Some experimental HUD systems work instead by directly writing information onto the wearer's retina using a low-powered Laser.
Head-Up displays were pioneered for fighter jets and later for low-flying military helicopter pilots, for whom information overload was a significant issue, and for whom changing their view to look at the aircraft's instruments could prove to be a fatal distraction.
HUDs have been proposed or experimentally developed for a number of other applications, including:
- overlaying tactical information onto the vision of an infantryman (such as the output of a laser rangefinder or the relative location of the solder's squadmates)
- providing basic information for car drivers, by projecting an image (again, at infinity) onto the inner surface of the car's windscreen. This has been released as a product by a few manufacturers[1] (usually showing a speedometer) but is presently illegal in several jurisdictions (where laws prohibiting driver-viewable TV sets currently include HUDs). HUDs are likely to become more common in future vehicles.
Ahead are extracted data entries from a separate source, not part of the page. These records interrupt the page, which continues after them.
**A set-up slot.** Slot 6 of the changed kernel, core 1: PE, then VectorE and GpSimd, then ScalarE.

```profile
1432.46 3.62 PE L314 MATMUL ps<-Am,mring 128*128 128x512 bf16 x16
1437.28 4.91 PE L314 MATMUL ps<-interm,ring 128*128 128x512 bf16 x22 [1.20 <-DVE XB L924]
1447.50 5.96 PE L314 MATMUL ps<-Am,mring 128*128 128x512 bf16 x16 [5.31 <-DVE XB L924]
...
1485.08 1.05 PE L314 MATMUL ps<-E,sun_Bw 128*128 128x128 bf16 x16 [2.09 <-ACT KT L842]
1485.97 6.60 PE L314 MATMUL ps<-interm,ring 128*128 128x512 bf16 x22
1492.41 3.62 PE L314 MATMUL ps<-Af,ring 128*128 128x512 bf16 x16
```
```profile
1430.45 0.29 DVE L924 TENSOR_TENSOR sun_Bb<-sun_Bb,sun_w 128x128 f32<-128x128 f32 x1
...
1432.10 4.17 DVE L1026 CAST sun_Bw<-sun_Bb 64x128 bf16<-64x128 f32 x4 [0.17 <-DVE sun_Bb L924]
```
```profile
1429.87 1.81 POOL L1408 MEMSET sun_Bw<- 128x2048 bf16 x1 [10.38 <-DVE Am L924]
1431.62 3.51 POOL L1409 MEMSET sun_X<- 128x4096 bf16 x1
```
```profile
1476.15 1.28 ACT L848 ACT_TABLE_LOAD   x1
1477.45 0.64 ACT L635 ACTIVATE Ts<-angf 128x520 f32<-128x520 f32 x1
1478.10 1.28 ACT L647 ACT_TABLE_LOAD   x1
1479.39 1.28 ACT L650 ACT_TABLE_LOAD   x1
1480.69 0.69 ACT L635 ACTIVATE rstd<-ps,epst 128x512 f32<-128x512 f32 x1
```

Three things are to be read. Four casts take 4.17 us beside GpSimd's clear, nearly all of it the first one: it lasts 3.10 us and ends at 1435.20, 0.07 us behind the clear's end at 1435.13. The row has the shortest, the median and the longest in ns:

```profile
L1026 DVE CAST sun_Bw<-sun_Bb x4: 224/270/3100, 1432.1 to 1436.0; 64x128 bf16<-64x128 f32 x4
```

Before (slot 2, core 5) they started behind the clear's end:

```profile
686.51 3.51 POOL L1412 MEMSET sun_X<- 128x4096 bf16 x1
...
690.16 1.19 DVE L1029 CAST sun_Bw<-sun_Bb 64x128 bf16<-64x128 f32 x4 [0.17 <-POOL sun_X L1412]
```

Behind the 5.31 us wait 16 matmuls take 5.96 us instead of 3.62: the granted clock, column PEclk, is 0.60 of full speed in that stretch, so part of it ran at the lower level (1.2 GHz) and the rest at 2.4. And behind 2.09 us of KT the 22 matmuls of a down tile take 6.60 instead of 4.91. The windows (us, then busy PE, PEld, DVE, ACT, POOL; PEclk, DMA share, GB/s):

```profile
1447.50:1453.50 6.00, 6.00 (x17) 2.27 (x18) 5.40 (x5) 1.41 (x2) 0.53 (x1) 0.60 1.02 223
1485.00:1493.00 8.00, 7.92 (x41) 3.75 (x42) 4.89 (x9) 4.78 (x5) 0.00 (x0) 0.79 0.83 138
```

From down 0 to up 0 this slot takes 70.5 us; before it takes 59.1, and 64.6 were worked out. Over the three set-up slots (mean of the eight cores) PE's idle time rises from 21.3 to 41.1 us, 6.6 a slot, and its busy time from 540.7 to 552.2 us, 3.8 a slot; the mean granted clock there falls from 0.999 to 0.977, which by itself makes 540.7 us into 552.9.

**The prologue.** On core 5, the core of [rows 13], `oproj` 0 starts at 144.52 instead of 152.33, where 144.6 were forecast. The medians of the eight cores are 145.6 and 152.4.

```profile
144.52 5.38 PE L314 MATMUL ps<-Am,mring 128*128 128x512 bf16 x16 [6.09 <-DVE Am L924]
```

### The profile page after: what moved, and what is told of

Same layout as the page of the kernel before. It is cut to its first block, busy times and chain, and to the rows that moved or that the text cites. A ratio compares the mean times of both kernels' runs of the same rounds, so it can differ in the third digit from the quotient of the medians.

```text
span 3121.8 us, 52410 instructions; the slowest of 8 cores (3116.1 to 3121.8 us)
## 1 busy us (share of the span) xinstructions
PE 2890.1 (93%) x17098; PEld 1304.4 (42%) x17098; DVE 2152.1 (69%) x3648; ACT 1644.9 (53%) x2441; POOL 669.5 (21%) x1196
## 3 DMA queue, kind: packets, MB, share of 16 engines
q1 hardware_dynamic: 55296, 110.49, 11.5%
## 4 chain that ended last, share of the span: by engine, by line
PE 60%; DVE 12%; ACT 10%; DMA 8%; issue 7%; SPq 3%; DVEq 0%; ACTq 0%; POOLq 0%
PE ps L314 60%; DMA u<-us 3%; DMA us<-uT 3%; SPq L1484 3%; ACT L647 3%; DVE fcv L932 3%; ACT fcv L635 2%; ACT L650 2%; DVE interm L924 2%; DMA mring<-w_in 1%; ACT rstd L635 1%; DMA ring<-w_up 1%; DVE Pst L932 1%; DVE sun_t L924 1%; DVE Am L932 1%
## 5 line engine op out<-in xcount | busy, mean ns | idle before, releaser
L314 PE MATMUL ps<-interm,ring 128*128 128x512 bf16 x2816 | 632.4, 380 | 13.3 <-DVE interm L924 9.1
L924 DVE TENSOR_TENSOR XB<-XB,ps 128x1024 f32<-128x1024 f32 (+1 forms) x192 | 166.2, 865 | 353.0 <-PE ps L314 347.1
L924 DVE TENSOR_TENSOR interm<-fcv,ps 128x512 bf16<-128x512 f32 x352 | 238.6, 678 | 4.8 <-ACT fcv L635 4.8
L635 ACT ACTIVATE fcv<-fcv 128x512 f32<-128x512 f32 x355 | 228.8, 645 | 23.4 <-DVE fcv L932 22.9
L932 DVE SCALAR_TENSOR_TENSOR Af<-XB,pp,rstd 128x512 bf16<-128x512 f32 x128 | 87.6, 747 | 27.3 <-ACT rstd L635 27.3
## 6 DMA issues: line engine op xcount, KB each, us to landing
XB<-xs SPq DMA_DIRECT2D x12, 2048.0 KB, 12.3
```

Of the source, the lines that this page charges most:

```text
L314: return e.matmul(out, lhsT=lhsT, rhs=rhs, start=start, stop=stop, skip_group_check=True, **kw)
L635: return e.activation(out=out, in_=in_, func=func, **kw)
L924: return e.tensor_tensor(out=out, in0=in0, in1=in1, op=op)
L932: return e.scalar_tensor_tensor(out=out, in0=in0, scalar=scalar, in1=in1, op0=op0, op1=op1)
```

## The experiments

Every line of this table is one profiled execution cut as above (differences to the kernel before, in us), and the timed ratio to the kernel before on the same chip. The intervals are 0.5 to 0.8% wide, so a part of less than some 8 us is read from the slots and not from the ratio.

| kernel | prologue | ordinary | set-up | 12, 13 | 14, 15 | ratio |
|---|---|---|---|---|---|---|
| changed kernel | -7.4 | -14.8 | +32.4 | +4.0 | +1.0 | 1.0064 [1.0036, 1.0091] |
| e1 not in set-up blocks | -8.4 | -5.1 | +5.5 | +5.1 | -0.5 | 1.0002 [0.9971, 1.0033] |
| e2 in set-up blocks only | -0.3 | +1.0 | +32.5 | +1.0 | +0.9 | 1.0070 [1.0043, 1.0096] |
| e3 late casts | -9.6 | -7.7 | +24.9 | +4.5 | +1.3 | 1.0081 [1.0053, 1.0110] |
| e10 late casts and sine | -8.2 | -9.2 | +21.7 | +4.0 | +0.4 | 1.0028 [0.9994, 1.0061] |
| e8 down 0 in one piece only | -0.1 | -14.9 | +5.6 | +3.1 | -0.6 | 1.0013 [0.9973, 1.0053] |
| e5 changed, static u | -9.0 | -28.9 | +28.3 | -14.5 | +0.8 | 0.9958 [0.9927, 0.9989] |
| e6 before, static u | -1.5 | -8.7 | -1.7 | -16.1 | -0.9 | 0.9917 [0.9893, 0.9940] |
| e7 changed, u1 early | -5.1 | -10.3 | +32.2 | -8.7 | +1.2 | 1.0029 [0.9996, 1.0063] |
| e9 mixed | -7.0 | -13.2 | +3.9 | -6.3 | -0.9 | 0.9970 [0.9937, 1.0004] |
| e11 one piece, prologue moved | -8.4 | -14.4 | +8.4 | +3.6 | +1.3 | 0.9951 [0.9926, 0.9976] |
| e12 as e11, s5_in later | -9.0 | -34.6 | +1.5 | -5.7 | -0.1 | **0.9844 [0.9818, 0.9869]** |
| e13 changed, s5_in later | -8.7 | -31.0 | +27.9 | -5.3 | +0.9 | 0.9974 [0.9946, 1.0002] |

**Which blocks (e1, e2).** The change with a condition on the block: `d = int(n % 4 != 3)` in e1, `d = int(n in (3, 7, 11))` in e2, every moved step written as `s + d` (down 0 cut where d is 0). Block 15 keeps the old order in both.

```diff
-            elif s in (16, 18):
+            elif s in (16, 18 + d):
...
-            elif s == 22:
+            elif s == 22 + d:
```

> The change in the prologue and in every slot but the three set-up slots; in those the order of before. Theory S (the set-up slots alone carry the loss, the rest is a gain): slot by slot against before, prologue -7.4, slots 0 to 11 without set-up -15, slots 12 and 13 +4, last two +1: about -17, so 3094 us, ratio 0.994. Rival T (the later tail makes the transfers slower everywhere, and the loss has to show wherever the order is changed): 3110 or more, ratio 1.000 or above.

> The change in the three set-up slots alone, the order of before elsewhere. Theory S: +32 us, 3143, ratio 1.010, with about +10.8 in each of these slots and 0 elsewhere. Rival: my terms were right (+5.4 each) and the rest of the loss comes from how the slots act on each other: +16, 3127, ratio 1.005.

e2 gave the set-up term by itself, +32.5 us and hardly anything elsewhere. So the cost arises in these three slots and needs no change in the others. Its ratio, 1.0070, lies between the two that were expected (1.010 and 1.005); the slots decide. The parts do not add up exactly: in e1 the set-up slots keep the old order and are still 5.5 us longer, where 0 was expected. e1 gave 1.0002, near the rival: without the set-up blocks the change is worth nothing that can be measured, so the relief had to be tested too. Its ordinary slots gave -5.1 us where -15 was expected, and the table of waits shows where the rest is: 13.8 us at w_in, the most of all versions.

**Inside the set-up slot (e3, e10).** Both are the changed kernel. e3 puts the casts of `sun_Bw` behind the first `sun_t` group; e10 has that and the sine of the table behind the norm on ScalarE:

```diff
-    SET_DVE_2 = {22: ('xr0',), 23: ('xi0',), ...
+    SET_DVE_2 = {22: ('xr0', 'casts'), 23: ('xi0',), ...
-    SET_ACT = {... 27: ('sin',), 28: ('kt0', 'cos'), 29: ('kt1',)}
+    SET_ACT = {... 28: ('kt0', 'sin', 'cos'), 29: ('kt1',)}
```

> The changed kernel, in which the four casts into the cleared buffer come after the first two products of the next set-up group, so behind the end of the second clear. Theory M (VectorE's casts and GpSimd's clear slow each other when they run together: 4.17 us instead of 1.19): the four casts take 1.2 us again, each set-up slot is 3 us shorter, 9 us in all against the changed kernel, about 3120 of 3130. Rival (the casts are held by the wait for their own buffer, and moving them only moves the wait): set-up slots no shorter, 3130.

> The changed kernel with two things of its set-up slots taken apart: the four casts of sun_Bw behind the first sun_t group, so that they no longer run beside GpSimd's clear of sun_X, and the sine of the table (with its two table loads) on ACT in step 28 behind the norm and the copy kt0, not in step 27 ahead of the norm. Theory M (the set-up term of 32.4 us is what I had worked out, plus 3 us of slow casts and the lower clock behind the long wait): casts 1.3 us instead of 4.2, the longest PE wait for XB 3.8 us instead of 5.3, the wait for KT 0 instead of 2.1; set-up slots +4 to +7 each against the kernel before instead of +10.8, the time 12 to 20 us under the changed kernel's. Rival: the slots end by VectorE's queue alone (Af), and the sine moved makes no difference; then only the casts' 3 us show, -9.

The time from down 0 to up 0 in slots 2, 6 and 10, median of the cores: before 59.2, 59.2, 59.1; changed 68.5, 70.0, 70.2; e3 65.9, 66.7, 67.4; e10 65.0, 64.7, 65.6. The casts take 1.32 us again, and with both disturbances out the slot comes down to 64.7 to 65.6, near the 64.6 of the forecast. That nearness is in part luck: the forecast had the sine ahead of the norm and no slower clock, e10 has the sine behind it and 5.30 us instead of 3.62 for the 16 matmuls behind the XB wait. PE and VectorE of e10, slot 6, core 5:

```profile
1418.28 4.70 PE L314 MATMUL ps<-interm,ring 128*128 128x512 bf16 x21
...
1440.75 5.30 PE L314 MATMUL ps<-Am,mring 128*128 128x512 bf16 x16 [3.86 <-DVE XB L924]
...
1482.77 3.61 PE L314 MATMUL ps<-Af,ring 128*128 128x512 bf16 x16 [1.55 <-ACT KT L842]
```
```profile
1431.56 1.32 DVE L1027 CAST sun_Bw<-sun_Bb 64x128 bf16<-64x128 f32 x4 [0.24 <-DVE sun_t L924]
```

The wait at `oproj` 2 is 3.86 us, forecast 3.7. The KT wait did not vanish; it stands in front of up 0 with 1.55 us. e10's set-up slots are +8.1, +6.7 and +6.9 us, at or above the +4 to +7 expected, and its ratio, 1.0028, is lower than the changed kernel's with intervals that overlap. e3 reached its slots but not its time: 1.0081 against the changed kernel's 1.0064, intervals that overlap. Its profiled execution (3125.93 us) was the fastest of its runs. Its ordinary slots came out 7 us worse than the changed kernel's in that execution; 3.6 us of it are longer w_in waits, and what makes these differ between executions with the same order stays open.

- In the James Bond story Licence Renewed, Bond's car, a Saab 900 turbo, was fitted with a HUD.
- providing surgeons with an enhanced view, showing the results of x-rays or scans overlayed over their normal view of the patient, and thus allowing them to "see" structures normally invisible.
Many computer and video games also overlay information (ammo-counters, maps, scores, etc.) over the game's normal display, and the term HUD is informally used for such displays (although, by virtue of being displayed on an ordinary computer monitor, such displays don't meet the formal definition above).